Поэтому вся острота ситуации связана с решающим, все более настоятельным, но уже давно зависшем в воздухе вопросе о том, как обстоит дело с обоснованием мифа, с доказательством его истинности. Здесь речь идет о том, что Кант в другой связи называл quaestio juris. Пока этот вопрос остается без ответа, мы судим "за" и "против" применительно к мифу на основе большей или меньшей уверенности и интуитивных догадок. Это становится тем более опасным, что здесь, как уже упоминалось, образовалось известное поле напряжения, задевающее самые глубины нашей культуры. Вопрос, о котором идет здесь речь, является в конечном счете философским вопросом, и ответ на него может быть найден лишь в сфере философии. Если мы хотим знать, какое отношение имеет миф к реальности, то мы должны подвергнуть проверке несущую силу лежащих в его основе представлений, категорий и понятий опыта, короче, его онтологию. То, что онтология науки не является столь само собой разумеющейся, как часто считают, уже было показано в главе II. С другой стороны, научная онтология ведет к столь потрясающим эмпирическим последствиям, что многим людям сомнения в ней кажутся излишними.
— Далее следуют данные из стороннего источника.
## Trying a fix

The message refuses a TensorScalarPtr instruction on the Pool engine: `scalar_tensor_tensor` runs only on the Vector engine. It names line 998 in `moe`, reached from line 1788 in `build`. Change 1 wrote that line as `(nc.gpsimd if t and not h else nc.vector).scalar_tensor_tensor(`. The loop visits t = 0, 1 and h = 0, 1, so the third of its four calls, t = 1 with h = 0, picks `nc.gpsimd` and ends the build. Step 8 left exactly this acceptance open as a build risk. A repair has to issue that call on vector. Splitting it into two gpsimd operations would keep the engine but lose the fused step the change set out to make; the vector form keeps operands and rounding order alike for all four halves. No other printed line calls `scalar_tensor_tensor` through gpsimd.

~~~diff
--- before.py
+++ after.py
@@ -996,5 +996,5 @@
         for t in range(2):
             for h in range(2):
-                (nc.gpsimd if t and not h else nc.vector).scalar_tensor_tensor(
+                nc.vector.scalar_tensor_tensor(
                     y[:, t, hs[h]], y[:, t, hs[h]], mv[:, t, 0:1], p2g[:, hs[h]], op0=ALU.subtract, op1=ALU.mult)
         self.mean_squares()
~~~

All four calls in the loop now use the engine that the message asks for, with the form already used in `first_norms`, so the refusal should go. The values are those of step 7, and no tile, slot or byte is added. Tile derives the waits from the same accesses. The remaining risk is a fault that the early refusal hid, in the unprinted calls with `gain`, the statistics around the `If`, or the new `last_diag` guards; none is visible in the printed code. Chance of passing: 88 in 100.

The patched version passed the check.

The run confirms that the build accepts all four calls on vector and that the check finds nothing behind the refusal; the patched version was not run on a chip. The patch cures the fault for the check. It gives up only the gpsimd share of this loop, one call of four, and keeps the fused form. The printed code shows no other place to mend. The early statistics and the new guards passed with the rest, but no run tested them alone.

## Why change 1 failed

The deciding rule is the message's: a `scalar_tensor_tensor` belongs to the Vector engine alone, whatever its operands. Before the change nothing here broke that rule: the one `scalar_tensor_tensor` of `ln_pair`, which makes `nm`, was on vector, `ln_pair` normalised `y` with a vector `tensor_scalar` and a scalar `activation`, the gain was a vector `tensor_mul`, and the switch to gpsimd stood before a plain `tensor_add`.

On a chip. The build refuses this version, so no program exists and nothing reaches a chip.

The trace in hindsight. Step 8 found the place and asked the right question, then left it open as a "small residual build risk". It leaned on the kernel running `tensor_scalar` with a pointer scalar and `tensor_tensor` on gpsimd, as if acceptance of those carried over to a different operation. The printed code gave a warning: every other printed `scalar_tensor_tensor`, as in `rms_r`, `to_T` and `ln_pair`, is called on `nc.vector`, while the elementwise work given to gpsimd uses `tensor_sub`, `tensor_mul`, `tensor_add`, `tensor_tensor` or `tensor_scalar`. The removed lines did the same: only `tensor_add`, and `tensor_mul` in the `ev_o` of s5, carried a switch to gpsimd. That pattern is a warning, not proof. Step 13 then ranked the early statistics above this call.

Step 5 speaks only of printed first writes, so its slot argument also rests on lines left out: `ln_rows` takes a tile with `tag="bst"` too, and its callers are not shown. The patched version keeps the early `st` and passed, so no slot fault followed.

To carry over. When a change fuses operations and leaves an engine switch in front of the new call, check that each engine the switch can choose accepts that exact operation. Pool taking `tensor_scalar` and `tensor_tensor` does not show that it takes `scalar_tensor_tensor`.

Анализ онтологии мифа включает поэтому сравнение с научной онтологией и имеет в силу этого не только гносеологический и онтологический, но и научно-теоретический характер. Проведение такого анализа предполагает, однако, эксплицитную картину системы мифического мышления и опыта. Следующая, вторая часть нашей книги посвящена именно этому.

При этом придется собрать воедино и так упорядочить и обработать многообразный историко-фактический материал, который был введен в оборот исследователями мифа, чтобы, не насилуя его, сделать его доступным позитивному философскому рассмотрению.

По крайней мере современной философии этого еще не удалось достичь. За исключением Кассирера, принадлежащего к неокантианству первой трети нашего века, все исследователи мифа были и остаются приверженными историческим методам и способам мышления. (Это относится также и к тем, кто сегодня занимается, к примеру, культурой аборигенов.) Но я не собираюсь вмешиваться в дела специалистов по истории культуры. Я хочу лишь продемонстрировать и пояснить те важные

философские аспекты, которые таят в себе их результаты. Лишь таким образом можно обоснованно сопоставить друг с другом право мифа и право науки. При этом я ограничусь в основном греческим мифом.

Тому есть два основания: во-первых, некоторое ограничение всегда неизбежно, чтобы избежать безбрежности изложения. Во-вторых, в двойственности нашей культуры, о которой уже нередко шла здесь речь, действует именно тот вид мифического мышления, для которого онтология греческого мифа является репрезентативным примером. Это относится, как видно уже из первой главы данной книги, к сфере поэзии и общественного сознания и, как будет показано далее, справедливо также для искусства, христианской религии и политики.

Однако главенствующий вопрос состоит для меня все же в том, можно ли, и если можно, то как, преодолеть эту нашу культурную раздвоенность. И греческий миф дает хорошую возможность для поиска ответа на этот вопрос. Последующее представление системы мышления и опыта, лежащей в основе греческого мифа, представляет собой эмпирическую теорию прошедшей эпохи245. И эта теория должна быть испытана на эмпирическом материале..

Однако безотносительно к ее исторической истинности она показывает, как мы можем сегодня понять греческий миф, и в любом случае выражает собой, как и другие уже рассмотренные истолкования мифа, фрагмент истррической реальности246. Впрочем, для вышеуказанного quaestio juris историческая истинность не имеет значения. Ибо анализ обоснования и истинности мифической онтологии не зависит от того, определялось ли когда-либо человеческое мышление в действительности данной онтологией. Этот анализ последует в третьей части книги.